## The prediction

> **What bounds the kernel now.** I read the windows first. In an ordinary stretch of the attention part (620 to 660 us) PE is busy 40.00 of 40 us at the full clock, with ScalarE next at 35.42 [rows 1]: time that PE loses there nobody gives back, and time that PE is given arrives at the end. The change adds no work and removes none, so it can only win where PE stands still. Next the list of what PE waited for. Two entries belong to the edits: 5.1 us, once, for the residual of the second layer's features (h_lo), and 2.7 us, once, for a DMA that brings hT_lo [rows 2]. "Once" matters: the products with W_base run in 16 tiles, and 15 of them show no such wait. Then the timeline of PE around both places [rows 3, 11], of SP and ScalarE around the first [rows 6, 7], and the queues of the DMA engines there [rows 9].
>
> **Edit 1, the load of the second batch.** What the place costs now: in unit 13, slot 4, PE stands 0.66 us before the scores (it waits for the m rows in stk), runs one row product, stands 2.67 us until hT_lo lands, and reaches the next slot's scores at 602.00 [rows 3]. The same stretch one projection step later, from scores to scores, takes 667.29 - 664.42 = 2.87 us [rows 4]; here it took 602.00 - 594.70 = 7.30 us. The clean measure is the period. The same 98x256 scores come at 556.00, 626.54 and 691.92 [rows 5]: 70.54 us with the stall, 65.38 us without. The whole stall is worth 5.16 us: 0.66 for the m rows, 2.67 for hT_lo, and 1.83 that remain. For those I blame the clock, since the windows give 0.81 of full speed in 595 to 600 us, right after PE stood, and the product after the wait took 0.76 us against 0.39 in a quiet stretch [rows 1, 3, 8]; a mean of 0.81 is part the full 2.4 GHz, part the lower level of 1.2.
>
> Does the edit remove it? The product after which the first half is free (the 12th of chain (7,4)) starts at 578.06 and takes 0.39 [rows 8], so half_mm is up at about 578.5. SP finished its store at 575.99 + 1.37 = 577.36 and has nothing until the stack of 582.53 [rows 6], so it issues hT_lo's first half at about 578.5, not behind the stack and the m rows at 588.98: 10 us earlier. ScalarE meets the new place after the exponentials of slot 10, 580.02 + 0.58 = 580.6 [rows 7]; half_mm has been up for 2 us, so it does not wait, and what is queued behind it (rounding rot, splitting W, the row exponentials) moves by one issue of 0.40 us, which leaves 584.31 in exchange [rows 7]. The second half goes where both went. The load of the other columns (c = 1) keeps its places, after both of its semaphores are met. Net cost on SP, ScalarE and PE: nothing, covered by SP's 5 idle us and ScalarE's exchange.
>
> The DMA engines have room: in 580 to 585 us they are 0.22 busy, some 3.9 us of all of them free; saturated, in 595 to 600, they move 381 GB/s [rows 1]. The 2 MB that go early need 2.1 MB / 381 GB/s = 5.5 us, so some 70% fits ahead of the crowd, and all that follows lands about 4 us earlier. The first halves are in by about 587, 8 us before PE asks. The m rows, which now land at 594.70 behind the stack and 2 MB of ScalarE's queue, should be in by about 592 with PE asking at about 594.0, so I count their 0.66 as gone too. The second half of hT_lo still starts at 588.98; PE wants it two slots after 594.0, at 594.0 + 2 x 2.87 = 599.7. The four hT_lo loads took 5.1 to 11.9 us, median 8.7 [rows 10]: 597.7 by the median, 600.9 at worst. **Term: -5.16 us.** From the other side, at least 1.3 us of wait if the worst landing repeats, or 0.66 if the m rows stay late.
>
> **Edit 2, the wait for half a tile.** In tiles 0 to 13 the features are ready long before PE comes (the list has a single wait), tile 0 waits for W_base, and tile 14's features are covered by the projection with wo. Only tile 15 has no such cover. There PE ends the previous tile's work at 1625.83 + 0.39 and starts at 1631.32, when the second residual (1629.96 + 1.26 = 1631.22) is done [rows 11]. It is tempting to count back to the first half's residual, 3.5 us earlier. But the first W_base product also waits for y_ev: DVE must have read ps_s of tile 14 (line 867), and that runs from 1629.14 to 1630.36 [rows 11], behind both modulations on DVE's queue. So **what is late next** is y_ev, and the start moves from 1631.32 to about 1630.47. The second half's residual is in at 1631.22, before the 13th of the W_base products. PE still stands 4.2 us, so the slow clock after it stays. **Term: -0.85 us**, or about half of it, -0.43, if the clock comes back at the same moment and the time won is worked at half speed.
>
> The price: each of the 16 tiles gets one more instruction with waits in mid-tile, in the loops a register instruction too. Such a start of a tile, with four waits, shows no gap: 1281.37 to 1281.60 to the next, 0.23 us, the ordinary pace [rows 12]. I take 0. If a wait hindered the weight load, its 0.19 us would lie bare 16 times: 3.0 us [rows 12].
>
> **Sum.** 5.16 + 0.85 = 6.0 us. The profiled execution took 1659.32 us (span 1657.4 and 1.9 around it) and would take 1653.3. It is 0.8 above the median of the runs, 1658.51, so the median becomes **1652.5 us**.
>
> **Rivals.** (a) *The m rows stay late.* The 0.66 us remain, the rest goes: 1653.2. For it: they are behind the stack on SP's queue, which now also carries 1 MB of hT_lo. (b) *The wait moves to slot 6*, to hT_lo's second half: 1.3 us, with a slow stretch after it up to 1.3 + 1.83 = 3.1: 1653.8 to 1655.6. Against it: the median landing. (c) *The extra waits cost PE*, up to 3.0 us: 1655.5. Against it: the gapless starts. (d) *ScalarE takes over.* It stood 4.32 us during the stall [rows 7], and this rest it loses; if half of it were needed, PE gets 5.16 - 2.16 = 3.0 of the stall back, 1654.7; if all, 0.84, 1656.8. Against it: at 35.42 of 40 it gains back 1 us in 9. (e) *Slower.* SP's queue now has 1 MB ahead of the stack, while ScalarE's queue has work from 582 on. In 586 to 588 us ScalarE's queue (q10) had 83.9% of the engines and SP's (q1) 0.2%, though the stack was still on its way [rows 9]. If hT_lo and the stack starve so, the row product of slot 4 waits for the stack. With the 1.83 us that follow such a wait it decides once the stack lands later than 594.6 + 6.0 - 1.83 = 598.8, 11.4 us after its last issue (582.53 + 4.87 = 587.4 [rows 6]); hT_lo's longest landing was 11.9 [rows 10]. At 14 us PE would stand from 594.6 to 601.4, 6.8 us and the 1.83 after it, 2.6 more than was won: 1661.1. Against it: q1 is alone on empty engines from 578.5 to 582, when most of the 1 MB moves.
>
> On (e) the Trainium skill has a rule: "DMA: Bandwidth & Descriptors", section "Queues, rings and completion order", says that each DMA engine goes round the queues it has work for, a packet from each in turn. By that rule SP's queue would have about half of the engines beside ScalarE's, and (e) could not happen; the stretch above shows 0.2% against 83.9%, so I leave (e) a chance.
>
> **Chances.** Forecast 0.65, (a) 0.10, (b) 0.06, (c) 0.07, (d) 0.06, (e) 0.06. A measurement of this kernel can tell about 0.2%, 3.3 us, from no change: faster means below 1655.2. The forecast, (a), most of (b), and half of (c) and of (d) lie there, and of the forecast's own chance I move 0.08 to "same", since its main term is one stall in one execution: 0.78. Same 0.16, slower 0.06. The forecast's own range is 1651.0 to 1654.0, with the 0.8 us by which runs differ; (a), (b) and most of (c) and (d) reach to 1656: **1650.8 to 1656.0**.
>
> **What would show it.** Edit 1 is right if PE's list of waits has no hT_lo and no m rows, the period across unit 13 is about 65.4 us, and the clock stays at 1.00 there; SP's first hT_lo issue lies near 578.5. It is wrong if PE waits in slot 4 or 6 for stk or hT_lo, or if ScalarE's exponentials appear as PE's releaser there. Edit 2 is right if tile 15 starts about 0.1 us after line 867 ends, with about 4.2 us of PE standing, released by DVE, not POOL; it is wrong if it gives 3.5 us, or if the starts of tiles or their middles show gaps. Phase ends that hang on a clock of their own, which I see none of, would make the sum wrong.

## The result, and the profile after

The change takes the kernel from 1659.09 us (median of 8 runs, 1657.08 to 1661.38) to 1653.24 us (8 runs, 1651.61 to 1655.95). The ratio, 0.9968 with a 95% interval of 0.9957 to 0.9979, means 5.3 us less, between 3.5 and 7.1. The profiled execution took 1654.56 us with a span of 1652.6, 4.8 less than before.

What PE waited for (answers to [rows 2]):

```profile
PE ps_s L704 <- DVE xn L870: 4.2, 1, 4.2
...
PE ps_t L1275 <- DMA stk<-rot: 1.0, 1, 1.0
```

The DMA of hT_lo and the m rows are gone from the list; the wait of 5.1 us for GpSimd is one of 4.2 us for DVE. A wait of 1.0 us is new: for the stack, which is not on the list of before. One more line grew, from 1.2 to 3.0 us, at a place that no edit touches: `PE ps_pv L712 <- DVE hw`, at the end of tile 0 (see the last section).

────────

Return, in full, every line of these entries that holds "queues".

[Response to the exercise]
> **What bounds the kernel now.** I read the windows first. In an ordinary stretch of the attention part (620 to 660 us) PE is busy 40.00 of 40 us at the full clock, with ScalarE next at 35.42 [rows 1]: time that PE loses there nobody gives back, and time that PE is given arrives at the end. The change adds no work and removes none, so it can only win where PE stands still. Next the list of what PE waited for. Two entries belong to the edits: 5.1 us, once, for the residual of the second layer's features (h_lo), and 2.7 us, once, for a DMA that brings hT_lo [rows 2]. "Once" matters: the products with W_base run in 16 tiles, and 15 of them show no such wait. Then the timeline of PE around both places [rows 3, 11], of SP and ScalarE around the first [rows 6, 7], and the queues of the DMA engines there [rows 9].
> On (e) the Trainium skill has a rule: "DMA: Bandwidth & Descriptors", section "Queues, rings and completion order", says that each DMA engine goes round the queues it has work for, a packet from each in turn. By that rule SP's queue would have about half of the engines beside ScalarE's, and (e) could not happen; the stretch above shows 0.2% against 83.9%, so I leave (e) a chance.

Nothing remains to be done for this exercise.